● Directions: In the records below, some lines hold the word "packets". Copy each of those lines.

Stored entries:
=== Begin Enclosure ===
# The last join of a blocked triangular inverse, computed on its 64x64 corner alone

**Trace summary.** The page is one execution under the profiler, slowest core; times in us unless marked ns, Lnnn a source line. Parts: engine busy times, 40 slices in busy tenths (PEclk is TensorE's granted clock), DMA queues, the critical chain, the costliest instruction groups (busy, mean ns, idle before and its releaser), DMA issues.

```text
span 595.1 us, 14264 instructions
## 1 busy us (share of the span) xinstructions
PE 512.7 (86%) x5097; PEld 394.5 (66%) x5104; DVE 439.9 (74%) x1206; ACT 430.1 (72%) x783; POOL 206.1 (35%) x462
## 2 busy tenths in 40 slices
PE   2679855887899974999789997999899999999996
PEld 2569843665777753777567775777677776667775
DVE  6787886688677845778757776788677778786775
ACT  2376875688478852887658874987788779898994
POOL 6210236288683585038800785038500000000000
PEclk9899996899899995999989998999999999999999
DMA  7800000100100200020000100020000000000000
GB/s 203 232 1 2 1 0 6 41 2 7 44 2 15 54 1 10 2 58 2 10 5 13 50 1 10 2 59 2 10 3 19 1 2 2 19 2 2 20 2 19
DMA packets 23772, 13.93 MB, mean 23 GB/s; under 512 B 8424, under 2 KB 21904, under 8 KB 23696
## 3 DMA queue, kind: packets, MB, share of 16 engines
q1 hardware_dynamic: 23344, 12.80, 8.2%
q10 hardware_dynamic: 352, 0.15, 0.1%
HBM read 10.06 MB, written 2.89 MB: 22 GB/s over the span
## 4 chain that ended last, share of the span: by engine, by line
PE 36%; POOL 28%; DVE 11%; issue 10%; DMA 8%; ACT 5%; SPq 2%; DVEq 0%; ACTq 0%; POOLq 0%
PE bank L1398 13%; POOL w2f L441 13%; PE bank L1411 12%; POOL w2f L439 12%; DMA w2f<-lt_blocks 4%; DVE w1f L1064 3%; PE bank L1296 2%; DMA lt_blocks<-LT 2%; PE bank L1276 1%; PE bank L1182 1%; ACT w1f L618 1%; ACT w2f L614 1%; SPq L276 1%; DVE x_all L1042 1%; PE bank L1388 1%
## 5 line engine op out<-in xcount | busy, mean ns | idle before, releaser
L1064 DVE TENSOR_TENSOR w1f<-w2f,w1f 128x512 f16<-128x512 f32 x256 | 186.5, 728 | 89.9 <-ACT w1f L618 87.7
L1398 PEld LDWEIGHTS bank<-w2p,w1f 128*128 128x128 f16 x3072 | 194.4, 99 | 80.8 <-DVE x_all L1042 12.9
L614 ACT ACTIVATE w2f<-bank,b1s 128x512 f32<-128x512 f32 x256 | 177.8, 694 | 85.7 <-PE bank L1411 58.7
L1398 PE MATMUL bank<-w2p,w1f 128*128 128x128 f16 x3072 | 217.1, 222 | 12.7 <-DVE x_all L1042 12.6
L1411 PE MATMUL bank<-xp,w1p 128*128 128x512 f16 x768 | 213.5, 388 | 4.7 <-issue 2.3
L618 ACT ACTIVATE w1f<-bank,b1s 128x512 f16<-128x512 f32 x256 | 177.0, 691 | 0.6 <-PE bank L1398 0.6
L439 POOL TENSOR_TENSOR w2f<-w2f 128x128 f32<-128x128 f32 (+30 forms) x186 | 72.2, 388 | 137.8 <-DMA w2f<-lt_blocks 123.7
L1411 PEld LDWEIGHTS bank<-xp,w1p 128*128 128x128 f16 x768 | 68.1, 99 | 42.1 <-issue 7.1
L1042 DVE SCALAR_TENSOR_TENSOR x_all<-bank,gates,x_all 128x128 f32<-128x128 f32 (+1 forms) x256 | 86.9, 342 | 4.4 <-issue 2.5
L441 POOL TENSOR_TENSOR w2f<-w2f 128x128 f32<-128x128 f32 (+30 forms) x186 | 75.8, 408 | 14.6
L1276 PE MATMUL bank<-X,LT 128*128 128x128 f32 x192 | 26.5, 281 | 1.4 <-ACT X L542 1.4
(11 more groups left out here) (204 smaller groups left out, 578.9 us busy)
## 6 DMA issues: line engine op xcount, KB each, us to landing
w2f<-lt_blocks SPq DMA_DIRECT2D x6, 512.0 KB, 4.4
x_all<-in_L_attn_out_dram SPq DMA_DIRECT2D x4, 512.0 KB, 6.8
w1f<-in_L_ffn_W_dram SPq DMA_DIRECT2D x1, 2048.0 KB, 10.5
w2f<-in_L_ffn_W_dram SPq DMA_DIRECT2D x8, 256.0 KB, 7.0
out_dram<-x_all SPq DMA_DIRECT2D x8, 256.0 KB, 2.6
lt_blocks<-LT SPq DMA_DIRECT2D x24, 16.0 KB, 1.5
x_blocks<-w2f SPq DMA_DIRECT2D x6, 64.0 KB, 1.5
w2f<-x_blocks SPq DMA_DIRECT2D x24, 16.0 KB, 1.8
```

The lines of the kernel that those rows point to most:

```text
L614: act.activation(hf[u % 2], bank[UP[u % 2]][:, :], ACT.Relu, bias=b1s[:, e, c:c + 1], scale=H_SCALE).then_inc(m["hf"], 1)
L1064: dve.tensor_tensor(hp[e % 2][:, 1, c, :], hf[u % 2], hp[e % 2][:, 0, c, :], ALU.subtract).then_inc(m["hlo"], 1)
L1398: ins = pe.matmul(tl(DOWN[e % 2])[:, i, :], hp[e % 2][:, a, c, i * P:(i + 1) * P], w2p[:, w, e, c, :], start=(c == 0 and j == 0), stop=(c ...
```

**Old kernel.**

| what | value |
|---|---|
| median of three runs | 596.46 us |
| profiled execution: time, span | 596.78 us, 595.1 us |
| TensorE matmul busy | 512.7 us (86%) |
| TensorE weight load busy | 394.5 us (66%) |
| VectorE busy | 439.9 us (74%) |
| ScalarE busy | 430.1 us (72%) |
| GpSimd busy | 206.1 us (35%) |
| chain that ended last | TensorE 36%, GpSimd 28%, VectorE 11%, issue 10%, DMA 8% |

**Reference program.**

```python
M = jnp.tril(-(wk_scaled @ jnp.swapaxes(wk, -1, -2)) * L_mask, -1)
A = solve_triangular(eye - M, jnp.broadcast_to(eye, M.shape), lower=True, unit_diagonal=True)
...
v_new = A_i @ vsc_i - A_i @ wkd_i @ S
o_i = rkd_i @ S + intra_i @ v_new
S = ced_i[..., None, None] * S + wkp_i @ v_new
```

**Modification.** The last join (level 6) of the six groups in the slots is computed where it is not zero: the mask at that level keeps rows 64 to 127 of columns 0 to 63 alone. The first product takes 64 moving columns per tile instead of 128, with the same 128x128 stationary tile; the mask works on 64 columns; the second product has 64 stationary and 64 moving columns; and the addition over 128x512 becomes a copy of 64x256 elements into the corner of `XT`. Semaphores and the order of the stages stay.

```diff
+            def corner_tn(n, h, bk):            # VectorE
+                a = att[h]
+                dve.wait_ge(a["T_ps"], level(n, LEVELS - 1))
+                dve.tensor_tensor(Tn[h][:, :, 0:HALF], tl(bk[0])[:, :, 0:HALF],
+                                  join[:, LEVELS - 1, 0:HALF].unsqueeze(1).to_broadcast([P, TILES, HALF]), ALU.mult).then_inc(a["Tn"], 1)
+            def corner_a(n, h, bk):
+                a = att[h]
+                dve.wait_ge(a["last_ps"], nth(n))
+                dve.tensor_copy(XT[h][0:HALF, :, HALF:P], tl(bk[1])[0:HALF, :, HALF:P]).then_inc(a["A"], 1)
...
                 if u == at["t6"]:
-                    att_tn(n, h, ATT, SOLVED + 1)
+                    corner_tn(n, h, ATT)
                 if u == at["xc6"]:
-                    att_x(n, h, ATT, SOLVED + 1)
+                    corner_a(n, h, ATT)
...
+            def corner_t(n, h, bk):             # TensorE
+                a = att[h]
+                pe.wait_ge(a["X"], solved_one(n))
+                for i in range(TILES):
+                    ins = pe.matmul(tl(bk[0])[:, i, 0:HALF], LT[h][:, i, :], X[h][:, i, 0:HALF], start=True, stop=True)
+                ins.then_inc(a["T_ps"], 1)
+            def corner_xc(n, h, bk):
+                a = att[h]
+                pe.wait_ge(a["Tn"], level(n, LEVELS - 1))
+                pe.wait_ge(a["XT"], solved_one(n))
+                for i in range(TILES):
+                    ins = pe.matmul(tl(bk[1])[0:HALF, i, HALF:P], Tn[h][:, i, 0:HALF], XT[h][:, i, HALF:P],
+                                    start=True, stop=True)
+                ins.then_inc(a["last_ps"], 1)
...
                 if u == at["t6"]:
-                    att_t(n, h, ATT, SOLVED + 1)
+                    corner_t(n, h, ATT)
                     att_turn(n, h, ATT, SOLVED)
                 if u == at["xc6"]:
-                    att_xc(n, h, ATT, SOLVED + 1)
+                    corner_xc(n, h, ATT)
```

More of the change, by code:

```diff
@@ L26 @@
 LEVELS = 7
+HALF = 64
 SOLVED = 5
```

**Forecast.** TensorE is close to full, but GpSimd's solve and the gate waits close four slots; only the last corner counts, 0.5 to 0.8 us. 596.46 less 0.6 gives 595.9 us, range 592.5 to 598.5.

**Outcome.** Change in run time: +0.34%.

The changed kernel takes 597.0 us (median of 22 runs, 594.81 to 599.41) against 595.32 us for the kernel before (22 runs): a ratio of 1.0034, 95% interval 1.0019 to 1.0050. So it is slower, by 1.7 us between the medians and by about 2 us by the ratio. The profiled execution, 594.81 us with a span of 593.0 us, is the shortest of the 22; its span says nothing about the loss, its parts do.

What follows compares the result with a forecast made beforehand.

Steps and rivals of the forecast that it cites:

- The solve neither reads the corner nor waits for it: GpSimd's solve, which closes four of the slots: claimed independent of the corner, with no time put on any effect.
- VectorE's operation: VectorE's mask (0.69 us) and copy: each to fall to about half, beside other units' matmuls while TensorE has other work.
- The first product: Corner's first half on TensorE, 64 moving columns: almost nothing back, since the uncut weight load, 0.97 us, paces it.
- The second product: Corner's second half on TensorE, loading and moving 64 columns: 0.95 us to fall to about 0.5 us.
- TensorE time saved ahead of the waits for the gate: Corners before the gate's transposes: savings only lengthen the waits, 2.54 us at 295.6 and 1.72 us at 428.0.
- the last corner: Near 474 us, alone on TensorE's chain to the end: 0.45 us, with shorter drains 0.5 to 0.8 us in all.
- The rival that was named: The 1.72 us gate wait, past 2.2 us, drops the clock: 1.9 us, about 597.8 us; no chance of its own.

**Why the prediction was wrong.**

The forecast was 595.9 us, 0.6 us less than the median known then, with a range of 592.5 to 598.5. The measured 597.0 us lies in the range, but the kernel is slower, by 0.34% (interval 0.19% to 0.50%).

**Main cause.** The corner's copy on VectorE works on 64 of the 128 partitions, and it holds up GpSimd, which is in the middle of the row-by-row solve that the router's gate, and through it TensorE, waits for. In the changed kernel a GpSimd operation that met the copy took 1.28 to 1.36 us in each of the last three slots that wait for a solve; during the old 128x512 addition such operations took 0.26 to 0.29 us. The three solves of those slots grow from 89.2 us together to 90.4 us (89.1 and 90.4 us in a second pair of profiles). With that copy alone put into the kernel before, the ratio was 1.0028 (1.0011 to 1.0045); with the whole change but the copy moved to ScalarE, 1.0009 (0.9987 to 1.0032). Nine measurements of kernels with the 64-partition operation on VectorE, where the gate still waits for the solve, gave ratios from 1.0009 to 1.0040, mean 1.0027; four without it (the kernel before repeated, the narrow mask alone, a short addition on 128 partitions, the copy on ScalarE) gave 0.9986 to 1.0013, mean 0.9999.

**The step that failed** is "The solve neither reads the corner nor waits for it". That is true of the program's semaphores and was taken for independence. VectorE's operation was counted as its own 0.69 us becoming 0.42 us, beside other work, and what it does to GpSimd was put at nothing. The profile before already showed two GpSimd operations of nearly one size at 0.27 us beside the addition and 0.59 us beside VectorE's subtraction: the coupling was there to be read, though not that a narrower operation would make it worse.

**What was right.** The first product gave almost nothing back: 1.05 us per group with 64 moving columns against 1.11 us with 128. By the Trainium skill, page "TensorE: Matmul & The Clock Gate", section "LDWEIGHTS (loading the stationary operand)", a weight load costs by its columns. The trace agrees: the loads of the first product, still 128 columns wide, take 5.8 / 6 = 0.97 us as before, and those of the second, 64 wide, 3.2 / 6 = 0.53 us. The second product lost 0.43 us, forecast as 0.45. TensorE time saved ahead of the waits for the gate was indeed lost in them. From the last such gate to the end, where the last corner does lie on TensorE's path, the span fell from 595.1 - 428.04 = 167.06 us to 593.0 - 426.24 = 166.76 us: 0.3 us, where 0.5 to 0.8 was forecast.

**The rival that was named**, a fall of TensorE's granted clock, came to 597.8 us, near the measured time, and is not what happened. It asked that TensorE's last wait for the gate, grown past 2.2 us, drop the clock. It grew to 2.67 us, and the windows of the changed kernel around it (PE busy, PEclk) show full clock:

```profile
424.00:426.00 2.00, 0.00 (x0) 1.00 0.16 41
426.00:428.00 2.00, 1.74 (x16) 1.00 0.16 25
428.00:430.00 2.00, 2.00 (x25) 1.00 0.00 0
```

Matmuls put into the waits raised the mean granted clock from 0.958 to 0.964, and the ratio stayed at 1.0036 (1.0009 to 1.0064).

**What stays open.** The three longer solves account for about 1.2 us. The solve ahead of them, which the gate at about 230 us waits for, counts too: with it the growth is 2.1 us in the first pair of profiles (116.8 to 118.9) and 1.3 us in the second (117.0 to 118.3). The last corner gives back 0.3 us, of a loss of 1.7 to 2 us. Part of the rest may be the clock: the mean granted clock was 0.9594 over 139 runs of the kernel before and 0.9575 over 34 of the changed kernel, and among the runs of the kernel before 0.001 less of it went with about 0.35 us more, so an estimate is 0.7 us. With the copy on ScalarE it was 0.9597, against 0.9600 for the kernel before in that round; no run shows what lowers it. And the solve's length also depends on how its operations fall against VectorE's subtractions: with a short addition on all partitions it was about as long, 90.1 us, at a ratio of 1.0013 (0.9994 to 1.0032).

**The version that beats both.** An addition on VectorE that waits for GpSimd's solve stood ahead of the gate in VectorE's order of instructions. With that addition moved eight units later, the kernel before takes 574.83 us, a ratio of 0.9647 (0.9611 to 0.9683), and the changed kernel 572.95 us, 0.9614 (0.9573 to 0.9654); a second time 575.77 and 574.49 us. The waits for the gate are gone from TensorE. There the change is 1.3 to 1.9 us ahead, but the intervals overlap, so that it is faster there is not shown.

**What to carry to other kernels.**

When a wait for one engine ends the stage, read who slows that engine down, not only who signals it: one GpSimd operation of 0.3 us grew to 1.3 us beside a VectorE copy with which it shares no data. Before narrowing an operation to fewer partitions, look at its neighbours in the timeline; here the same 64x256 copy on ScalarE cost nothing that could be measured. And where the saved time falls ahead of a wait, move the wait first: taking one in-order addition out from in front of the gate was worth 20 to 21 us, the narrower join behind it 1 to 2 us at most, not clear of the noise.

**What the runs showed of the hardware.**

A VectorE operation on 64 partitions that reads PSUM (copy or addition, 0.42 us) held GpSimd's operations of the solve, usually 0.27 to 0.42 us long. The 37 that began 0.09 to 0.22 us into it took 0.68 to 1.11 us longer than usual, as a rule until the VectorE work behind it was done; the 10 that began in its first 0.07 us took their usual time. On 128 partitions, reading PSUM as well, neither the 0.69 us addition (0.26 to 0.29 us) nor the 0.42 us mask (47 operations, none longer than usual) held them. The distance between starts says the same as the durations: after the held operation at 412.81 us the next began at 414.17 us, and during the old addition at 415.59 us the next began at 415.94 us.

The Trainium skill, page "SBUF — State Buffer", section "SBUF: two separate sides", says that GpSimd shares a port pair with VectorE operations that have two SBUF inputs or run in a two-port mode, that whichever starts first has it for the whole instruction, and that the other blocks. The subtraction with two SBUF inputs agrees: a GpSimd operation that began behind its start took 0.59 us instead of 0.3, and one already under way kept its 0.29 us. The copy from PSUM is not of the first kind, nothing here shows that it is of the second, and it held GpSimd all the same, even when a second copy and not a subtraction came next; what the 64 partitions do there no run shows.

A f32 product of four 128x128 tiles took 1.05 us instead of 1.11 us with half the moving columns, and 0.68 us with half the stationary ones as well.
=== End Enclosure ===
● Problem solution:
DMA packets 23772, 13.93 MB, mean 23 GB/s; under 512 B 8424, under 2 KB 21904, under 8 KB 23696
## 3 DMA queue, kind: packets, MB, share of 16 engines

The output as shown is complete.